Free For All Friday No 228

As the new Filofax binders are coming online and we've had a sneak peek at the upcoming range thanks to Steve, there has been a lot of discussion about the new range. Some positive opinions and some not so positive, depending on personal preference. I know there are many readers who are waiting to see the higher-end and leather binders in the new range before giving their final verdict on the range as a whole.

But it makes me think of Filofax as a brand, and what it represents. I know there are many of us who would like to see the return of binders like the Winchester, but even in those days Filofax must have made lower-end fabric or vinyl binders.

Back in the day, a Filofax was a status object. If you had one, you were busy and important enough to need such a level of organization.

Now, what does a Filofax mean, and what does it stand for? What is it, and what SHOULD it be?

To some, it's "retro" and an alternative to digital.

To others, it is luxury and/ or style.

For many, it's our lifeline and contains information we don't want to be without.

What makes Filofax as a brand stand out from other brands of binders? Its style? Its history? That it has something for everyone?

And as always on Fridays, feel free to discuss or ask anything Filofax-related!

25 comments:

  1. I think the majority of regulars on here accept that they should be looking to cover both ends of the market. One is about volume and attracting new devotees who, if they do things right (they haven't so far), would stay with them as the older readership on here have done; as well as producing high-quality, higher-cost binders for the upper end of the market (neither have they done this, apart from possibly the Malden which I'd argue isn't high-end, just good quality. And let's not even talk about the Temperley.....). The prevalence of ring problems, cracked and/or creased leather and even rusty rings shows how far they have slipped from the days of the Winchester. The response to TPS's raising of the problem with rings was pretty poor and didn't provide much hope for the future. I feel like buying one of the new Back to School binders, and sending it back with a Filofax Company Report Card insert, saying "4 out of 10 - could do better".
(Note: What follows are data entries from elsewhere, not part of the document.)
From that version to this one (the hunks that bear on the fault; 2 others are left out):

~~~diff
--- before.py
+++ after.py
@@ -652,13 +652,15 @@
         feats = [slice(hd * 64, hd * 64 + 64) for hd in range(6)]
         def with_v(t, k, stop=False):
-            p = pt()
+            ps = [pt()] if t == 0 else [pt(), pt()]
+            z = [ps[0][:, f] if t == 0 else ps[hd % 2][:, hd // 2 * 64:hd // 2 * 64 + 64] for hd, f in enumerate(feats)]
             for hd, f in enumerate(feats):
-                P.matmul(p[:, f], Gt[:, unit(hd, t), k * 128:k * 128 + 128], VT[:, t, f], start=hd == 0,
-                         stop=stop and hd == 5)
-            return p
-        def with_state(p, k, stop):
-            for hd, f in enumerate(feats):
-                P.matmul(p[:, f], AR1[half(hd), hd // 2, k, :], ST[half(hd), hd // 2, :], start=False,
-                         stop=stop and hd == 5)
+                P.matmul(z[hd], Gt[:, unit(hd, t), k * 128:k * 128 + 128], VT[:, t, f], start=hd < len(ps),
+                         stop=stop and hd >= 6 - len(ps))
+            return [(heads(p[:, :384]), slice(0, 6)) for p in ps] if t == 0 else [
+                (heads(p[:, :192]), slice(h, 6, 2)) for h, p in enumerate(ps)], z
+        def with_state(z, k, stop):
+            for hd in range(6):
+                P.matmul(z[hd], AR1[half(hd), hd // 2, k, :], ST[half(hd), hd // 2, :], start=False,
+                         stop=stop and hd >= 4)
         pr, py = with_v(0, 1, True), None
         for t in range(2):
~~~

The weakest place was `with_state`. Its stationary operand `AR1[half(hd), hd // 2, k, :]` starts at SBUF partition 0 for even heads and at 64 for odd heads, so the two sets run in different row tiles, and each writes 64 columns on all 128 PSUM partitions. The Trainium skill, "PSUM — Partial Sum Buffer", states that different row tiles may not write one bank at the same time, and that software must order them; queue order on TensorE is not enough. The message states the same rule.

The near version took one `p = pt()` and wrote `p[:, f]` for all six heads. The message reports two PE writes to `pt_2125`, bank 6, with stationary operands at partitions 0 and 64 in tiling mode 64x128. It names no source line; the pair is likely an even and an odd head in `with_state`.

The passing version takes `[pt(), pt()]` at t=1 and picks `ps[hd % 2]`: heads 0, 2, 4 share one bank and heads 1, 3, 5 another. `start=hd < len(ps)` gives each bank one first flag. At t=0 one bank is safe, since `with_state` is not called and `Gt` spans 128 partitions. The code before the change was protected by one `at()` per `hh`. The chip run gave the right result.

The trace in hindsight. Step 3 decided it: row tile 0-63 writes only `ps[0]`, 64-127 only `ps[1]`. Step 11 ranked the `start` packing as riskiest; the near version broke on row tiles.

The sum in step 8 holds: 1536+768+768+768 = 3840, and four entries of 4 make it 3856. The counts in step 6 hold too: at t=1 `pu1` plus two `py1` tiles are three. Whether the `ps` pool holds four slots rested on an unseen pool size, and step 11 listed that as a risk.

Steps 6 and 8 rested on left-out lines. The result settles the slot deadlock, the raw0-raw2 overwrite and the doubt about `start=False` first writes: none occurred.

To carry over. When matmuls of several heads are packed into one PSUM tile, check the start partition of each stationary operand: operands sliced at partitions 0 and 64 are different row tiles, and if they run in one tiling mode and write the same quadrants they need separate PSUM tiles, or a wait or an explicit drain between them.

    SLightly off-topic but I think relevant to many regulars. I thought a report from today's BBC would be of interest to many, as its about how tags are changing the way we store and retrieve info, and how it (can) make us better organised. I never really got the hang of them, but it seems I've been missing a productivity trick. Here's the link, if that's allowed, Steve? http://www.bbc.co.uk/news/business-21945876

    While back in UK, I finally managed to find one of the elusive Evernote Moleskine notebooks and am planning to use that for finishing my thesis. The use of tags is something I think I should be investigating more deeply. I'm considering chopping half of it up into FF personal for a trial, to see how that would work. I could do a customer meeting, make notes on the Moleskine evernote page, photograph them after, send it to Evernote and have an electronic copy. Has anyone tried this? Might save me some pain and futility!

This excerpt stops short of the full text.